> [Work to complete] Work out how many lines of the data contain "first" and reply with that number alone.

[Extracted data entries]
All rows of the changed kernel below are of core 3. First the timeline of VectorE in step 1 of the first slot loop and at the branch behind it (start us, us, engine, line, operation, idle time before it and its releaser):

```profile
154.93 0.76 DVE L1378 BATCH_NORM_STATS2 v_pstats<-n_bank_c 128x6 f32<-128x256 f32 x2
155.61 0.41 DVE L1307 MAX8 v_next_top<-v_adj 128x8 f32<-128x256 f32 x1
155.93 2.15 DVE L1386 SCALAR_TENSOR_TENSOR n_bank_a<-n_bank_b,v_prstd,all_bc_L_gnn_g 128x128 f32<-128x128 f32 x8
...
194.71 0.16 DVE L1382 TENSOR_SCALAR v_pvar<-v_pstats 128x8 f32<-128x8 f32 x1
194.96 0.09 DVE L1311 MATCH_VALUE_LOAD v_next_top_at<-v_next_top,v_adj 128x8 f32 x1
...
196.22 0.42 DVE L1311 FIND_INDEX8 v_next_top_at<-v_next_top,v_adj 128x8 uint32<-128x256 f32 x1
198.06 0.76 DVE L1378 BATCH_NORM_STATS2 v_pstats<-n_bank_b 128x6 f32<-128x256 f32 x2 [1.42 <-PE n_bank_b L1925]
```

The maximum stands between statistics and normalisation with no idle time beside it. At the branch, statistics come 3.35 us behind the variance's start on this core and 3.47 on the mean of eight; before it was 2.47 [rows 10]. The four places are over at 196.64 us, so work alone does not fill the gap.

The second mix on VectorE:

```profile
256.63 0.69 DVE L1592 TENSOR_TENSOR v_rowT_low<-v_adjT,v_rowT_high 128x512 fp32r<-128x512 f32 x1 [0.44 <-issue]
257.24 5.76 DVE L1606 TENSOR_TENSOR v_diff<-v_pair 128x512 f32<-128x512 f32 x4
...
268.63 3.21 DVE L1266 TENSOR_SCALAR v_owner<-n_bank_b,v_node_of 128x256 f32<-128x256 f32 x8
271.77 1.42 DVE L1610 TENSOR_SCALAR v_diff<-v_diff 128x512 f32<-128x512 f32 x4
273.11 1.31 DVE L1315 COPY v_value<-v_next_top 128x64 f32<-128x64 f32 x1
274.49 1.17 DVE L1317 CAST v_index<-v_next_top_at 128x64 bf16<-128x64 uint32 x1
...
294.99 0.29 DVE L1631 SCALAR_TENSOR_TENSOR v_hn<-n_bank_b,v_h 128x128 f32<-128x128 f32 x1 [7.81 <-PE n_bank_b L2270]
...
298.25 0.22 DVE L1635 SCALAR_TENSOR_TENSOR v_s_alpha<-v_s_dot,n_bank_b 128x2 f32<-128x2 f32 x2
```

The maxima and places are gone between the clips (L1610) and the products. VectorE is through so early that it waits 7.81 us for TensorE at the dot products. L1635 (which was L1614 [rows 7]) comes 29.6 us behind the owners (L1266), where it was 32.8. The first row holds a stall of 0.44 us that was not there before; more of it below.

> [Answer to this problem] 2